There are still plenty keywords available just as there’s infinite number of English words in the dictionary. Although the company states that the One Buck Wiki is in its beta stage, they feel confident that they have just started to climb their peak, meaning they will exponentially grow.
A lot of users are also buying up keywords such as “2010 Olympics”, taking a long term view on their investment. One page on the One Buck Wiki currently costs $10. For every 1000 pages sold on the One Buck Wiki, price jumps by another $10. That means a $10 page bought today will be worth $20 when they have sold 2000 pages.
With over 1400 pages sold in the last month, the company forecasts they will sell out over 4000 pages by the end of the year.
The Internet Wiki buzz was originally started with the Million Dollar Wiki, which was an experiment to pay for school tuition by Graham Langdon, a former student in college. Graham has dropped out of school to pursue his new entrepreneurship at Web 2.0. People are now slowly realizing Wikis are becoming the untamed blue ocean of technology to filter out spam and create new communities where only great content can exist.

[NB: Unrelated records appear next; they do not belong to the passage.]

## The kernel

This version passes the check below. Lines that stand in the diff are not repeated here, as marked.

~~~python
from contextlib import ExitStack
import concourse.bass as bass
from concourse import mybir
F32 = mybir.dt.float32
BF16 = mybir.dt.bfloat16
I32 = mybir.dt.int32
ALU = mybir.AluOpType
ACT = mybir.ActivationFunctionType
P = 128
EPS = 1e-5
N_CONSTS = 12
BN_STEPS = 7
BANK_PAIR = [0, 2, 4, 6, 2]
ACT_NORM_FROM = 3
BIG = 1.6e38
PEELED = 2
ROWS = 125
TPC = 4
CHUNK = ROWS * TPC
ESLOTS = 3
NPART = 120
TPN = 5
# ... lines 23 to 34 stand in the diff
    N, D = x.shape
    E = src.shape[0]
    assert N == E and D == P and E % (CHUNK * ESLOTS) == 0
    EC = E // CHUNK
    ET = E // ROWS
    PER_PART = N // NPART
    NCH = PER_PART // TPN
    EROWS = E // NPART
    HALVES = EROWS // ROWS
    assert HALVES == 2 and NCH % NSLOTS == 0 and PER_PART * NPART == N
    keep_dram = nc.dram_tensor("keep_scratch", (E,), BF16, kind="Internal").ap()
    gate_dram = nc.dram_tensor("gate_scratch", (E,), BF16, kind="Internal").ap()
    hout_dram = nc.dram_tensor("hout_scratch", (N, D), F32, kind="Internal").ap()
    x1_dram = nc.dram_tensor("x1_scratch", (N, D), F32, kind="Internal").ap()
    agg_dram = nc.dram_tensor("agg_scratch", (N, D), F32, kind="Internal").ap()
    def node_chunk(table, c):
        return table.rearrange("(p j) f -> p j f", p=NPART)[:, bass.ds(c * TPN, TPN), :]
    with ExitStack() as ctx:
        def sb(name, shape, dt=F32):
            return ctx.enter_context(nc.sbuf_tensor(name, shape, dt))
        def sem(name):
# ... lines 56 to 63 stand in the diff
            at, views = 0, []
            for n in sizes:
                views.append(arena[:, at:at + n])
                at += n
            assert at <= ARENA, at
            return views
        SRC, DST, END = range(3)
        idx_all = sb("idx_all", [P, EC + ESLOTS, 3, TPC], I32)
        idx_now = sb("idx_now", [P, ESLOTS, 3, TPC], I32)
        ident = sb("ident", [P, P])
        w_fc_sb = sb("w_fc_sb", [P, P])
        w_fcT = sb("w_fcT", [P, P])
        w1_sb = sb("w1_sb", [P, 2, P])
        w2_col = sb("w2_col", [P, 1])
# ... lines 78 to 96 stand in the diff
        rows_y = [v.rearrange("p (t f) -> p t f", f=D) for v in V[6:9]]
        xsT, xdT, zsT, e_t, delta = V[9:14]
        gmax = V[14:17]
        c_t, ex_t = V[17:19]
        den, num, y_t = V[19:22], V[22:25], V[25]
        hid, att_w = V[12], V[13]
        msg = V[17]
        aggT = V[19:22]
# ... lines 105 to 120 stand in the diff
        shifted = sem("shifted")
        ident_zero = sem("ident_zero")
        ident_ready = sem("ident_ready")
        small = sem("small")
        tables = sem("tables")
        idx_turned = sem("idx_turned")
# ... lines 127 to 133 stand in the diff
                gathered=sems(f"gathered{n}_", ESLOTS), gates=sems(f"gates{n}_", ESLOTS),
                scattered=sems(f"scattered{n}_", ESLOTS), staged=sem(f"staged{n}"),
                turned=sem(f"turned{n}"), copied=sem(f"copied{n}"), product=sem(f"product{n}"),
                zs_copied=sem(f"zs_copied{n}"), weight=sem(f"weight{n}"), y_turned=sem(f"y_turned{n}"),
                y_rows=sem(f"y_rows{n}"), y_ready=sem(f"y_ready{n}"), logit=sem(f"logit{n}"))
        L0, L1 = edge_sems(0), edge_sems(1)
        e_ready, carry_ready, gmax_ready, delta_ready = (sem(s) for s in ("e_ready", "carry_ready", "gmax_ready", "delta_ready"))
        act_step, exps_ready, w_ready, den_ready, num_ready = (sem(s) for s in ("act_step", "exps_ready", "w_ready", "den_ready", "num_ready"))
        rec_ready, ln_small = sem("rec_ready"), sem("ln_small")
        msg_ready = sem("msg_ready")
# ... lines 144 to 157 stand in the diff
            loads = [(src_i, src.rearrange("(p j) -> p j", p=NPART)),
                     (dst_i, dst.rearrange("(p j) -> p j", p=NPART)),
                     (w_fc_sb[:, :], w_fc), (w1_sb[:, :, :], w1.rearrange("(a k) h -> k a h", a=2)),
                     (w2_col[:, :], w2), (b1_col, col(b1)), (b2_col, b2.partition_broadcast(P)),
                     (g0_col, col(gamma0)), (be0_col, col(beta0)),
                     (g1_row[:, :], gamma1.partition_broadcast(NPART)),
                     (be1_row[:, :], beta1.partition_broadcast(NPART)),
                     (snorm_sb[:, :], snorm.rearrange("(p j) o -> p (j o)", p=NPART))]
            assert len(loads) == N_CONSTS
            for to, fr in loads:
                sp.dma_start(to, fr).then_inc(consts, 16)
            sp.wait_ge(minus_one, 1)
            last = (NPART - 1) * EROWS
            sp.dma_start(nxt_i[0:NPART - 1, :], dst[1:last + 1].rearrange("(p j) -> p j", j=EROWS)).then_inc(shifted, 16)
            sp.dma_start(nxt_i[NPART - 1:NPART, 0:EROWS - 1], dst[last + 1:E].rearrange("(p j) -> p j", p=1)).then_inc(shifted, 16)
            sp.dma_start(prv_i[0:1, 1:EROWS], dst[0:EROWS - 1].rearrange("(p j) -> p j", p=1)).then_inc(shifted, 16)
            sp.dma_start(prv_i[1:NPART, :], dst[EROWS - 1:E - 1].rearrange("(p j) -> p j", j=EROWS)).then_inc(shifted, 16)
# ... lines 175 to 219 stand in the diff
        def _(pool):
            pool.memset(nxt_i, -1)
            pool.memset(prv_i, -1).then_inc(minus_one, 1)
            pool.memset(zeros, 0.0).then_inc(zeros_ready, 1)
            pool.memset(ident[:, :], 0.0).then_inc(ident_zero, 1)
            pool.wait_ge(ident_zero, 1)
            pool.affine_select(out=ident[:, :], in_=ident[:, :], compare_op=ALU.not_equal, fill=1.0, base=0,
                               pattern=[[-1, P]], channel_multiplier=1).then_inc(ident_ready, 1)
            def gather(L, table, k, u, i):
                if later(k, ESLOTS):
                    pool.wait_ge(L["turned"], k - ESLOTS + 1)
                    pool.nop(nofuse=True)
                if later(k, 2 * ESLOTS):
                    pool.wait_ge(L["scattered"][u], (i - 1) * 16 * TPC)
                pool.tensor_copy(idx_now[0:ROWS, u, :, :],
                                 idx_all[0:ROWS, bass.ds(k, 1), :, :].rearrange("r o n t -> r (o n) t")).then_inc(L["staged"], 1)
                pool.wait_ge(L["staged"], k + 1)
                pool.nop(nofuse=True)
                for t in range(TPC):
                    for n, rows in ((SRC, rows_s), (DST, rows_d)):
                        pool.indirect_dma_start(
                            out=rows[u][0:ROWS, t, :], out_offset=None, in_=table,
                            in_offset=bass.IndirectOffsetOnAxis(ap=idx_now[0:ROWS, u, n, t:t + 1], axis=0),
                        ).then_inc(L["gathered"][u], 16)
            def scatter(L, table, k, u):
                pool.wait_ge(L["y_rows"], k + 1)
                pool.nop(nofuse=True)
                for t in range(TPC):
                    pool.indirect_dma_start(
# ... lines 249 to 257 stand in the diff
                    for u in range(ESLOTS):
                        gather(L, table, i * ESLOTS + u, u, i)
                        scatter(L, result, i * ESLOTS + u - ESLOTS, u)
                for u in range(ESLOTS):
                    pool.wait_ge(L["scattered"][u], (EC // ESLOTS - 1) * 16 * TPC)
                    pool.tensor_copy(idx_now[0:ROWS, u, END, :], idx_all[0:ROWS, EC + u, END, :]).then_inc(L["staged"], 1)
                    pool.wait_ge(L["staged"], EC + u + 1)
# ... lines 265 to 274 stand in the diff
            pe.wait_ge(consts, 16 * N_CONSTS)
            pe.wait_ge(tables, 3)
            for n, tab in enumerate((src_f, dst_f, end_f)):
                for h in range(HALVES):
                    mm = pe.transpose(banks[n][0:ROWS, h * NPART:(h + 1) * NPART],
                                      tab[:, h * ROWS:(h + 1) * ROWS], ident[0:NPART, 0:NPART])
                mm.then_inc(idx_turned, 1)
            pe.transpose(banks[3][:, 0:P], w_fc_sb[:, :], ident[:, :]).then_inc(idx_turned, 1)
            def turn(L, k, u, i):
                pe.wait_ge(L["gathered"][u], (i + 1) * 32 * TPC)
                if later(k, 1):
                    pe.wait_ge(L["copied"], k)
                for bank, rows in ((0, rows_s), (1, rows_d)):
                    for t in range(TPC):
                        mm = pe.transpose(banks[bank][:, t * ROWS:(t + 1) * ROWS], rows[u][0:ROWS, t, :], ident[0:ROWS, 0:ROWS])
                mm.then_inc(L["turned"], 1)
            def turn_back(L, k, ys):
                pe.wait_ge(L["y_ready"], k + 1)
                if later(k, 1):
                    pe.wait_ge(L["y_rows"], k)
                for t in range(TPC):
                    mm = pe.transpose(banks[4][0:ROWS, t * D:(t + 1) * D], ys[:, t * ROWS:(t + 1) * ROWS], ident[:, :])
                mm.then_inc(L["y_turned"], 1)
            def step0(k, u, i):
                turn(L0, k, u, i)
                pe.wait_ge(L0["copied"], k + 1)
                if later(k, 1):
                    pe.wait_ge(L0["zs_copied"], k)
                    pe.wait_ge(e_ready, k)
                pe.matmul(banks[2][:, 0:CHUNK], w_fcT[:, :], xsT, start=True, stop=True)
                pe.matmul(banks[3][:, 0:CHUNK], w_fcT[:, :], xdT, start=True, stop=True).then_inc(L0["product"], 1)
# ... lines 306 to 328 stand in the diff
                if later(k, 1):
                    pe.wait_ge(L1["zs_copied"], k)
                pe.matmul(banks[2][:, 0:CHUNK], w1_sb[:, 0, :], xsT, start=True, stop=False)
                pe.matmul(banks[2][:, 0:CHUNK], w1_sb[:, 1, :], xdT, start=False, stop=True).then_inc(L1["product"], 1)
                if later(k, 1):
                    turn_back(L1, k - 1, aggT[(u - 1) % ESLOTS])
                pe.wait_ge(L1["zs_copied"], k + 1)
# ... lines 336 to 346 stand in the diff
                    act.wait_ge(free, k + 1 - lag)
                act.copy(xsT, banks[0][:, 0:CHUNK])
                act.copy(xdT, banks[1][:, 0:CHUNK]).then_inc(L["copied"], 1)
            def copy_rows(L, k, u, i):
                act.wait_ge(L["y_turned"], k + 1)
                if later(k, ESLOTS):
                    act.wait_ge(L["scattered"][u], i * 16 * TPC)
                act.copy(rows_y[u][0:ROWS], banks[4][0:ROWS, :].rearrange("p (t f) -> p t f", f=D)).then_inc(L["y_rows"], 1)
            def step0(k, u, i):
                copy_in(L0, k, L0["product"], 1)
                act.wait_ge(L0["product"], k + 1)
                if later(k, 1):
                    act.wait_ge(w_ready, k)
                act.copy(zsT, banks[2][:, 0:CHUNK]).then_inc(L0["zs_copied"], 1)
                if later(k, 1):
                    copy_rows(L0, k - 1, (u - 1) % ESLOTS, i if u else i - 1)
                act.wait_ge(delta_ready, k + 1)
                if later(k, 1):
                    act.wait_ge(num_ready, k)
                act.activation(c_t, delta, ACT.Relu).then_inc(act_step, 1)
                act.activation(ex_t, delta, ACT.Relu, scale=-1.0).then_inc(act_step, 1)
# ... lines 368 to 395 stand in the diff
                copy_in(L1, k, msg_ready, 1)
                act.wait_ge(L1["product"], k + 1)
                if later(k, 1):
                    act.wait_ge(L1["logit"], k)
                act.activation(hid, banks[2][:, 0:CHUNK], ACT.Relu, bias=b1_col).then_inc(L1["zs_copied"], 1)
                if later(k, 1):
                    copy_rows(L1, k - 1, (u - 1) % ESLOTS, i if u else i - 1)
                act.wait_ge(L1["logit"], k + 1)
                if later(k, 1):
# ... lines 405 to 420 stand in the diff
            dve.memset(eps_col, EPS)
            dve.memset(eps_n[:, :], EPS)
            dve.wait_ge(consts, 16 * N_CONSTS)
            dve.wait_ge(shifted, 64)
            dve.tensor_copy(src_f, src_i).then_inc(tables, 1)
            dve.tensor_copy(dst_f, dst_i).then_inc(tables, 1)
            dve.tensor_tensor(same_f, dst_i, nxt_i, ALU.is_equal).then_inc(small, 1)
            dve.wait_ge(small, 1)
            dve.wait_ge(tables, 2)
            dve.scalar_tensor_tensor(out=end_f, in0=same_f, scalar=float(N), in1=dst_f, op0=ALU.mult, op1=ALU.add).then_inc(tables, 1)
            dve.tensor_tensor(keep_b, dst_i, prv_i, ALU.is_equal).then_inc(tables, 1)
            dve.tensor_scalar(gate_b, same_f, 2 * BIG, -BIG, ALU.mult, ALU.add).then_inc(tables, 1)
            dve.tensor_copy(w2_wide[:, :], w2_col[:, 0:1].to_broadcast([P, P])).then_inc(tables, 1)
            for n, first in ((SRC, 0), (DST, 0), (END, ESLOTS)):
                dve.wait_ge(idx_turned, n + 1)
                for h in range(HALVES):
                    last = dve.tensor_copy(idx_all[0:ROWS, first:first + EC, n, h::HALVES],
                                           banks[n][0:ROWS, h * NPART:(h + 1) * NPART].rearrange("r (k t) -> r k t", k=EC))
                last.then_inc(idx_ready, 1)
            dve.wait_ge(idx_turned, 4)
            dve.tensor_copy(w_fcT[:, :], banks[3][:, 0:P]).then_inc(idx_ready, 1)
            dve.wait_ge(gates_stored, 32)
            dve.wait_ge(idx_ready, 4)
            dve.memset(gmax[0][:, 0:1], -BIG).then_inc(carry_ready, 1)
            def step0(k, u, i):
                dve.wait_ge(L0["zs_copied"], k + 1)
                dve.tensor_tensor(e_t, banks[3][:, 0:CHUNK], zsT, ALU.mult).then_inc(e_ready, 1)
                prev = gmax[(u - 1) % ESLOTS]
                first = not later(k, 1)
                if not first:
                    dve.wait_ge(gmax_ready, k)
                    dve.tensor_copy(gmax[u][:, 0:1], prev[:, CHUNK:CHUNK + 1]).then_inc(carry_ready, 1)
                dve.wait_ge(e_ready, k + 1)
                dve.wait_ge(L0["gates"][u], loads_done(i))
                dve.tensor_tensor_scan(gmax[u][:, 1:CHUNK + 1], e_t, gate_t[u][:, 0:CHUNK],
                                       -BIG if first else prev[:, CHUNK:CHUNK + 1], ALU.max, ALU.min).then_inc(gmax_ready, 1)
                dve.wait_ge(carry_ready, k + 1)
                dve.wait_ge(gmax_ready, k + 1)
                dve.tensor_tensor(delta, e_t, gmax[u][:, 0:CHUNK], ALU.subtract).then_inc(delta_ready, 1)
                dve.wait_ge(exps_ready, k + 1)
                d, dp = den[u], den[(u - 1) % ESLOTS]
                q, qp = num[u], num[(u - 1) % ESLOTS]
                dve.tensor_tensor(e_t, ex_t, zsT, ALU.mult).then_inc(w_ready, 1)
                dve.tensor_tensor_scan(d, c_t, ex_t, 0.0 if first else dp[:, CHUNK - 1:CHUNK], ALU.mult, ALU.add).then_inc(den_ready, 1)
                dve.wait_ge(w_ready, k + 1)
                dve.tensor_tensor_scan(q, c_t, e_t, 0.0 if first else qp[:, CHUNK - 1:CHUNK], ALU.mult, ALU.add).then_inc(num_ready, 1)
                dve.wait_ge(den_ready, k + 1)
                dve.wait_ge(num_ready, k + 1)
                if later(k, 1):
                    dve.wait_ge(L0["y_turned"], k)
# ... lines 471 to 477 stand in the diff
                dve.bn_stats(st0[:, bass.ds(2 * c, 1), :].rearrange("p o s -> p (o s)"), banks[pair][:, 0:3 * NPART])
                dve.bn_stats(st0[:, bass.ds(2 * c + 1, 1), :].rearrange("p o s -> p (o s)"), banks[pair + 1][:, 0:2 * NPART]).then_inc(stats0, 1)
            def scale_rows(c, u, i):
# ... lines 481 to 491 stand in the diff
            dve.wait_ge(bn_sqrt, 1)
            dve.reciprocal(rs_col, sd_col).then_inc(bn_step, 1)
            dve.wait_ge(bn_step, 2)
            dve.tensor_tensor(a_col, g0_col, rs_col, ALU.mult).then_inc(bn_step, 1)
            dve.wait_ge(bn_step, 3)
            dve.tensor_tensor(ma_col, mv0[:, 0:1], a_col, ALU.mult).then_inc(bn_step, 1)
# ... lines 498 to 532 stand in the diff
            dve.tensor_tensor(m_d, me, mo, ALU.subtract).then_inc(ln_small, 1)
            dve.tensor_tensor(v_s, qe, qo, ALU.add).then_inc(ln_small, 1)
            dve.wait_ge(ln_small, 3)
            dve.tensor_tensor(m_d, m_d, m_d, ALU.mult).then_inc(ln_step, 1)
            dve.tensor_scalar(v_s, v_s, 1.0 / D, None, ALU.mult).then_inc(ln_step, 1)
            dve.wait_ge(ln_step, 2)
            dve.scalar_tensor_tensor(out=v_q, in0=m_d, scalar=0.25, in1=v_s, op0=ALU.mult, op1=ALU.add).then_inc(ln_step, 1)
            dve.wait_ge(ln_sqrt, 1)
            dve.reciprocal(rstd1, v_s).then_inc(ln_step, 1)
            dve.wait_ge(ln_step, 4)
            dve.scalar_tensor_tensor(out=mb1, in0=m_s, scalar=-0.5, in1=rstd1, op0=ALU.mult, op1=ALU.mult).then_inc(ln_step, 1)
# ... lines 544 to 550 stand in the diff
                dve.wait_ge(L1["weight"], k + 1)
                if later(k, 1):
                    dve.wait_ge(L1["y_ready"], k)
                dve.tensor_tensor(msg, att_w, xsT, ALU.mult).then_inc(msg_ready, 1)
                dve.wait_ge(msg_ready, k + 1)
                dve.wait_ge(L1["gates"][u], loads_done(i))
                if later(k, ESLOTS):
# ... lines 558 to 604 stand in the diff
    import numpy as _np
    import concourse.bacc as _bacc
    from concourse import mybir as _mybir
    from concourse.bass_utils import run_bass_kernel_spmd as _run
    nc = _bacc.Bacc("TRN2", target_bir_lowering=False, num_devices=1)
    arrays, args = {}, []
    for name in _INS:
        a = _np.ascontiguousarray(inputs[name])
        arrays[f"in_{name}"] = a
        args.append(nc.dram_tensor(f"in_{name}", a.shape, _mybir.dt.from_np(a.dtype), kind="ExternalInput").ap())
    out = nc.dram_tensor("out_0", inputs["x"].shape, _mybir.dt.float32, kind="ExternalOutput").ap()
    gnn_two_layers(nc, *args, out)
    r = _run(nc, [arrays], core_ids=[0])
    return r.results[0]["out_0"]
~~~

With tremendous community support behind the One Buck Wiki, the founders of One Buck Wiki think they can really go “buck wild” with this concept. Thanks to Graham Langdon’s lack of college funds, the internet world will start to experience Web 2.0 all over again, not with blogs but with the new Wiki sites.
Although blogs have proliferated with free services like Google’s Blogspot and free blog softwares like WordPress, Wikis have been only appealing to experienced users familiar with the wiki syntax.
“We foresee a massive growth in Wiki communities as seen with new Wiki sites such as Malaho, a human-powered search engine driven by blog pioneers like Jason Calacanis,” says One Buck Wiki founder, Max Lee.
The difference between Wikis and a blogs are very subtle. Wikis allow thousands of users to edit a page simultaneously, while a blog simply serves a few authors. While blogs have been growing exponentially over the last couple years, Wiki sites such as One Buck Wiki, might become the next contender among the buzz makers.